The official story is that Adidas chose values over profits — that it walked away from a billion-dollar franchise on principle. The record underneath says something cooler and more interesting: a company that hesitated under pressure, refused to burn the toxic inventory, and then spent two years selling it down for profit while a separate operational turnaround quietly did the real work of survival.
The 19 days that the headline forgot
Adidas had been making Yeezys a long time. The deal was confirmed in December 2013, but the first sneaker — the Yeezy Boost 750 — didn't reach shelves until February 2015.1 Almost a decade later it had become one of the most lucrative collaborations in footwear: more than €1,200 million in revenue in 2022 alone.4 That scale is exactly why the response was slow. Walking away meant walking away from a line that, against total group revenue, was a meaningful single-digit slice of the business — large enough to hurt, not so large that it was unthinkable to lose. The 'under review' holding pattern wasn't cowardice so much as arithmetic: Adidas was pricing the cost of conscience before it spent any. The termination came only after that price was visible and the external pressure made the math impossible to keep deferring.
“We do not tolerate antisemitism and any other sort of hate speech... after a thorough review, the company has taken the decision to terminate the partnership with Ye immediately.”2
It kept the shoes — and that was the strategy
Here is the move almost no one remembers correctly. Adidas did not destroy the Yeezys. It would have been the cleanest moral gesture available — incinerate the inventory, eat the loss, close the chapter. Instead the company explicitly decided not to write off most of its Yeezy stockpile, and ran phased liquidation drops through 2023 and 2024.5 The 2023 sales generated roughly €750 million in revenue and about €300 million in operating profit; the remaining stock was sold down for about €650 million across 2024, when the program was concluded.56 The actual write-off was a 'low-double-digit million euro' rounding error against all of that.5 A crisis-response that looked like a bonfire was, in the ledger, a controlled clearance sale of a product the company had publicly disowned.

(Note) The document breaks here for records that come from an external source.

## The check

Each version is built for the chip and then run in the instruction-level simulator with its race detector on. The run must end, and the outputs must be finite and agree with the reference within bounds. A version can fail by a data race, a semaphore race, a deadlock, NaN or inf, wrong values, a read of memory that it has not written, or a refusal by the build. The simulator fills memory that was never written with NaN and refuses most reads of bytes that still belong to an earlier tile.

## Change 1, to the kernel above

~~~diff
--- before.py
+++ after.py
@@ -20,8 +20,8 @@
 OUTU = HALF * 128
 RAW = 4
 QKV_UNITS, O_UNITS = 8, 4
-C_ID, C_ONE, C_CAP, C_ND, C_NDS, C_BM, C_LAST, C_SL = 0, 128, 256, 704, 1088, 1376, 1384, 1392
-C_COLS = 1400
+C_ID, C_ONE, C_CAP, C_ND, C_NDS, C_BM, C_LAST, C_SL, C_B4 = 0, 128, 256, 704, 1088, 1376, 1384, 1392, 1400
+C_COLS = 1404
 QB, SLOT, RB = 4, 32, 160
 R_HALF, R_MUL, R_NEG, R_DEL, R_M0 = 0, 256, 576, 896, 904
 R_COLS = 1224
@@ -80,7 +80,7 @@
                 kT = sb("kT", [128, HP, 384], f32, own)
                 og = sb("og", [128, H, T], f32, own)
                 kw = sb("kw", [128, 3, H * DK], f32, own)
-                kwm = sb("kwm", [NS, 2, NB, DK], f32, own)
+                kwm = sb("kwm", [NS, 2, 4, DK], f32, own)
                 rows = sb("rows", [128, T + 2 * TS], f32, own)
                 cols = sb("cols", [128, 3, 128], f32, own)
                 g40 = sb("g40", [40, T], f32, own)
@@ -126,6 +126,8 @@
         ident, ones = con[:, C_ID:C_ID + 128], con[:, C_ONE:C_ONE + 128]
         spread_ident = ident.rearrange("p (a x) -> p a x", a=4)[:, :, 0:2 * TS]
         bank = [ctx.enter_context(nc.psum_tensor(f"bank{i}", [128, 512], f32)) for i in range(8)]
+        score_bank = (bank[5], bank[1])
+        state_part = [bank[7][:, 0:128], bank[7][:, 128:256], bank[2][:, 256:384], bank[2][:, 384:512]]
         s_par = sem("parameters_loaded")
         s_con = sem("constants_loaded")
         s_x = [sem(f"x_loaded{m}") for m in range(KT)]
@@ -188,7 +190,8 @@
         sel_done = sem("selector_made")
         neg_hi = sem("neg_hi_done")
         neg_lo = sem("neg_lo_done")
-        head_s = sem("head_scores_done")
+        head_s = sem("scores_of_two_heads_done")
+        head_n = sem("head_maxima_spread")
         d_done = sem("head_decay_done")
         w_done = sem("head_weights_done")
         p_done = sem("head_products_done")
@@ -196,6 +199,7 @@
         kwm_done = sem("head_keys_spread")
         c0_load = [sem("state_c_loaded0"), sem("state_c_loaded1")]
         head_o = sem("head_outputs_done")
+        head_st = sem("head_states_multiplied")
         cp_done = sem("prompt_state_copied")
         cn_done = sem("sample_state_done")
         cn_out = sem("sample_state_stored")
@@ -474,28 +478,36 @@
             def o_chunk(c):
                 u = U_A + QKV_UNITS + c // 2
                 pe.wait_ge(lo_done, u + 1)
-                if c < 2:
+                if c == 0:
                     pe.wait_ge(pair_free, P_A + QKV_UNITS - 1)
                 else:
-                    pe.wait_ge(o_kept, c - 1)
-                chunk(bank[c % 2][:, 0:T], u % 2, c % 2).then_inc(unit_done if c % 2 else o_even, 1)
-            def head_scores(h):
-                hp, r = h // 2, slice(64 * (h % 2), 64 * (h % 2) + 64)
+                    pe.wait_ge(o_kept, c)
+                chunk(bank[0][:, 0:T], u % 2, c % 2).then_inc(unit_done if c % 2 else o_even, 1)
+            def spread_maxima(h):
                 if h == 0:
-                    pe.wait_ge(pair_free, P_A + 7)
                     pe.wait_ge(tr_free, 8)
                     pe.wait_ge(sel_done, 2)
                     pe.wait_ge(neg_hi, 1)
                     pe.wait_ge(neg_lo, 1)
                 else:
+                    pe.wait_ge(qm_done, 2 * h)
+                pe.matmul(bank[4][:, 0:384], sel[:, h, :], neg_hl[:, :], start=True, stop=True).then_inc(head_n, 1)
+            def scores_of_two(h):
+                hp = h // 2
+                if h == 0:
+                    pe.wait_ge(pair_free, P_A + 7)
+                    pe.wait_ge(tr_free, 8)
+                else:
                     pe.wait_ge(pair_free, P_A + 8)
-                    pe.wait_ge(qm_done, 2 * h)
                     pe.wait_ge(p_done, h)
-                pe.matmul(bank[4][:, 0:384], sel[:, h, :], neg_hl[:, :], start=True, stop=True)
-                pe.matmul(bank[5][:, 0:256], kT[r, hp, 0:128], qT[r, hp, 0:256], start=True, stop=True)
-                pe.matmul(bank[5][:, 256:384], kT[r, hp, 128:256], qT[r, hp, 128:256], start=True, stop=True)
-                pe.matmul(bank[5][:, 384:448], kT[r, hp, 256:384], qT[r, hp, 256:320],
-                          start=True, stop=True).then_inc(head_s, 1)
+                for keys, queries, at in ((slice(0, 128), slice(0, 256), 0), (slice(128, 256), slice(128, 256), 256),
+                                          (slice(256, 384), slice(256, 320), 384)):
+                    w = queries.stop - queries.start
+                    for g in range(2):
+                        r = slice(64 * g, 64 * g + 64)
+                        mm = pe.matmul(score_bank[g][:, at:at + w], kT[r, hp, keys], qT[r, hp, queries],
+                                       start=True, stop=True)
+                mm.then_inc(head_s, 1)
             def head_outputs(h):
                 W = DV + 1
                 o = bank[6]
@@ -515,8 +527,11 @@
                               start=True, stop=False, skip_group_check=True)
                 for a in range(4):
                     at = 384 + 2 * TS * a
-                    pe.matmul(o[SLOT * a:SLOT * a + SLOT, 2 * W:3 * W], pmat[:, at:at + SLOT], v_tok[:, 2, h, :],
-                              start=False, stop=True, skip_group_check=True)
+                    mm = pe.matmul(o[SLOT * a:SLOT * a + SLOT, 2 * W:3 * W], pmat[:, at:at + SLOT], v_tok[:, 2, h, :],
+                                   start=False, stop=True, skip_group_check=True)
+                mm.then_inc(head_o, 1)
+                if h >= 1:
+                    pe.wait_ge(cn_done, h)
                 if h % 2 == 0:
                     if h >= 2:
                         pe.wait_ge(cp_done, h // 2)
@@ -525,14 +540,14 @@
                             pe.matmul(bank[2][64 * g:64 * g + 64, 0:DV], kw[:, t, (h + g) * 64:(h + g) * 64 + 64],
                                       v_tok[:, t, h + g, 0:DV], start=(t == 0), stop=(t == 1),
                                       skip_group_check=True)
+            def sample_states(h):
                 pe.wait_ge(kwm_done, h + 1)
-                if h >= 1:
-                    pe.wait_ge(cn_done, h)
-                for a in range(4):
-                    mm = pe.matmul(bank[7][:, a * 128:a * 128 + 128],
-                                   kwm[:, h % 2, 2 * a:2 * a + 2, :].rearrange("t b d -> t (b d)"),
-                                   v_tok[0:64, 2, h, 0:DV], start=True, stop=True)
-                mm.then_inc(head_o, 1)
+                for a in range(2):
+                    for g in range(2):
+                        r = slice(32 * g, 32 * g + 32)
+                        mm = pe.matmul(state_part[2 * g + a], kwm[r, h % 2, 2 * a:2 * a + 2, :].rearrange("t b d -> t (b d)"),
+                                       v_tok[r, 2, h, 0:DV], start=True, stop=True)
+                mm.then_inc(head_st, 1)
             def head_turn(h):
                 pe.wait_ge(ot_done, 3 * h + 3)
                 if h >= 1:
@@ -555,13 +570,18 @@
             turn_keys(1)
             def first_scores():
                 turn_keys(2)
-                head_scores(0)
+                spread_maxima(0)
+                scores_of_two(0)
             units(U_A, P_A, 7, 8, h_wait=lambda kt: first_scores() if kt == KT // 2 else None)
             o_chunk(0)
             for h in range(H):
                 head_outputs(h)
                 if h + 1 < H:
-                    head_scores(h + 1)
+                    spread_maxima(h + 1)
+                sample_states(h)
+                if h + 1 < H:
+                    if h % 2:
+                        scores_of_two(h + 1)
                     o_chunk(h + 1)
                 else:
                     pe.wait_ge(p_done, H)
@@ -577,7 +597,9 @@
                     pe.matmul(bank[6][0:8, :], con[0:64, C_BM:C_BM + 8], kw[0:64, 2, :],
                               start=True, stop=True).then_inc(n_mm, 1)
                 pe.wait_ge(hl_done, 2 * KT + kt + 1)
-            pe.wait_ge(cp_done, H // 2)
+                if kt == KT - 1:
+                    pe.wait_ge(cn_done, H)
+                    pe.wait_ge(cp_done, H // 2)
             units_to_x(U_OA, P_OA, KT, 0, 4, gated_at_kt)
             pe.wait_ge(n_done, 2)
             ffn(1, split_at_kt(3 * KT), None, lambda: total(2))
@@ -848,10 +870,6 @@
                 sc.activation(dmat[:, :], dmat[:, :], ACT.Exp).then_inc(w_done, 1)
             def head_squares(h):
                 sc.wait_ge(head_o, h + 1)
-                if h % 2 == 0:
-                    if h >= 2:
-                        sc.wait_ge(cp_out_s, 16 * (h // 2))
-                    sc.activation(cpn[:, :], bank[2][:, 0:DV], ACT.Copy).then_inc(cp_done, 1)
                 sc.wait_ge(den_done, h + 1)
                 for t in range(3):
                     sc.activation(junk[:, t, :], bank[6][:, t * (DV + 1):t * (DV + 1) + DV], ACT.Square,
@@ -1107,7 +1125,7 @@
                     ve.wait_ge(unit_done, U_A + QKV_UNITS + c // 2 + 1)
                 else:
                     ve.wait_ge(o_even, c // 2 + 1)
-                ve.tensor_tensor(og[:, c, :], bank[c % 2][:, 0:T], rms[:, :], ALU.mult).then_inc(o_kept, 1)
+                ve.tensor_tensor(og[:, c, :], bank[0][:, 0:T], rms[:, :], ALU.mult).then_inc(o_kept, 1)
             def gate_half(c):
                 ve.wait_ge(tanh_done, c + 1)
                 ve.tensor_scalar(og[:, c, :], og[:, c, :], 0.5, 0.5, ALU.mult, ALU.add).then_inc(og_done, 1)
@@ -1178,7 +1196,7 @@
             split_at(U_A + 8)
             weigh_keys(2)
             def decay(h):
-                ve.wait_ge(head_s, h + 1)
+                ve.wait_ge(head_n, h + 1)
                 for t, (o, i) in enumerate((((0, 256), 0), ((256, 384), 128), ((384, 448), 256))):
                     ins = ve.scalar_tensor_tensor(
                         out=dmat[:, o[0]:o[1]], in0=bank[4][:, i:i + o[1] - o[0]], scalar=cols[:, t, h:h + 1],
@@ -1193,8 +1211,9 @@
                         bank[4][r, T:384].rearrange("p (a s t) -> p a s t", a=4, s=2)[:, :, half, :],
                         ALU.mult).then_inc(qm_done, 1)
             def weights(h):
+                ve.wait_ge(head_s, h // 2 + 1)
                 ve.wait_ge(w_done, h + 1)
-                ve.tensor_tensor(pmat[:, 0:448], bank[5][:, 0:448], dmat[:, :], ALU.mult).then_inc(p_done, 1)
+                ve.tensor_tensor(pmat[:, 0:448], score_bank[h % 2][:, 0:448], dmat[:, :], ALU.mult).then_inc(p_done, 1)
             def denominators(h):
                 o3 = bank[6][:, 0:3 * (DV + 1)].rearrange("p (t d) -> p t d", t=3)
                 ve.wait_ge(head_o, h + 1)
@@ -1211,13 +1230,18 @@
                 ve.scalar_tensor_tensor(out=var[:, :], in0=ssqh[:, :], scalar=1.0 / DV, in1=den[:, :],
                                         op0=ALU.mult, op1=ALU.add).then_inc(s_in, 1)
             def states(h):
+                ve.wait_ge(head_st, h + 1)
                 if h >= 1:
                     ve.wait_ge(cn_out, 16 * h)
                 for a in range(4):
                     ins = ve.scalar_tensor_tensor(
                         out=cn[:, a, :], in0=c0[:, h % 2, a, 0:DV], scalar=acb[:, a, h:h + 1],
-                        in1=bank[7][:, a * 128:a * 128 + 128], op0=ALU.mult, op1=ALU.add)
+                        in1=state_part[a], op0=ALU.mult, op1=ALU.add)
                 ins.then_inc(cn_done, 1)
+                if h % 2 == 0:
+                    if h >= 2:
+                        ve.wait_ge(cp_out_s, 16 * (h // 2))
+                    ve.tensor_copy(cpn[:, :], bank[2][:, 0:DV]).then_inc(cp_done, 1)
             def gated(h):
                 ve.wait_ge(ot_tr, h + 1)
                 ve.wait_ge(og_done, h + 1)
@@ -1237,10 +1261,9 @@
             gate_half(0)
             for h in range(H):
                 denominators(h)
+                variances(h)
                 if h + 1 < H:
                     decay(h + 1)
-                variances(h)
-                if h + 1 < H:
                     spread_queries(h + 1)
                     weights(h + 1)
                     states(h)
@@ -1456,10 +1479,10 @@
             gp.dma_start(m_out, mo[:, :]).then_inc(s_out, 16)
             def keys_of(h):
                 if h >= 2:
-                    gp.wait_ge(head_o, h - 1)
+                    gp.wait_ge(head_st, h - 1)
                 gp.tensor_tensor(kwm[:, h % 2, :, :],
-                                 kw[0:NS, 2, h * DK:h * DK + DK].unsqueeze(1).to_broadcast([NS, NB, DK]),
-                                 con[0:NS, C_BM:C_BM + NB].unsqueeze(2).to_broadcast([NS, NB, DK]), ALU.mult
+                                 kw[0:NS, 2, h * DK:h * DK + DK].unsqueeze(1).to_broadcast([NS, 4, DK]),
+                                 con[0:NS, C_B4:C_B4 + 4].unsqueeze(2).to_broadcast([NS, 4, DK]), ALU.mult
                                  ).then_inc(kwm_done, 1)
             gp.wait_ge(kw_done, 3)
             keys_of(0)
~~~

| The popular story | The primary-source record | |
|---|---|---|
| The decision | Swift, unilateral, on principle | 19 days 'under review' under public pressure |
| The inventory | Written off / destroyed | Sold in phased drops through 2024 |
| The cost | Roughly €250 million | Q4 2022 net loss of €513 million alone |
| The Yeezy stock | A loss to absorb | ~€300M operating profit in 2023 |
Adidas softened the optics by routing a piece of the proceeds outward: it committed more than $150 million to organizations fighting antisemitism and other hate from the Yeezy sale money.8 That is a genuine donation and a clever frame at once — it lets the company sell the toxic shoe and call the act virtuous in the same breath. The asset got extracted; the brand got laundered.
The number that wasn't really about Yeezy
The headline that traveled furthest was the loss: Adidas's 2023 full-year net loss of €58 million, its first since 1992.5 Cleanly attributed to Yeezy, it reads like the price of doing the right thing. But the same primary filing complicates the morality play. Operating profit in 2023 was actually positive — €268 million — and losing Yeezy dragged revenue down by roughly €500 million year over year.45 A business that turns an operating profit and still books a net loss is not telling you a story about one cancelled sneaker; it is telling you about taxes and one-offs lower down the statement. The '30-year loss' is true and it is misleading, because the line everyone points to as the wound was not, by itself, what bled.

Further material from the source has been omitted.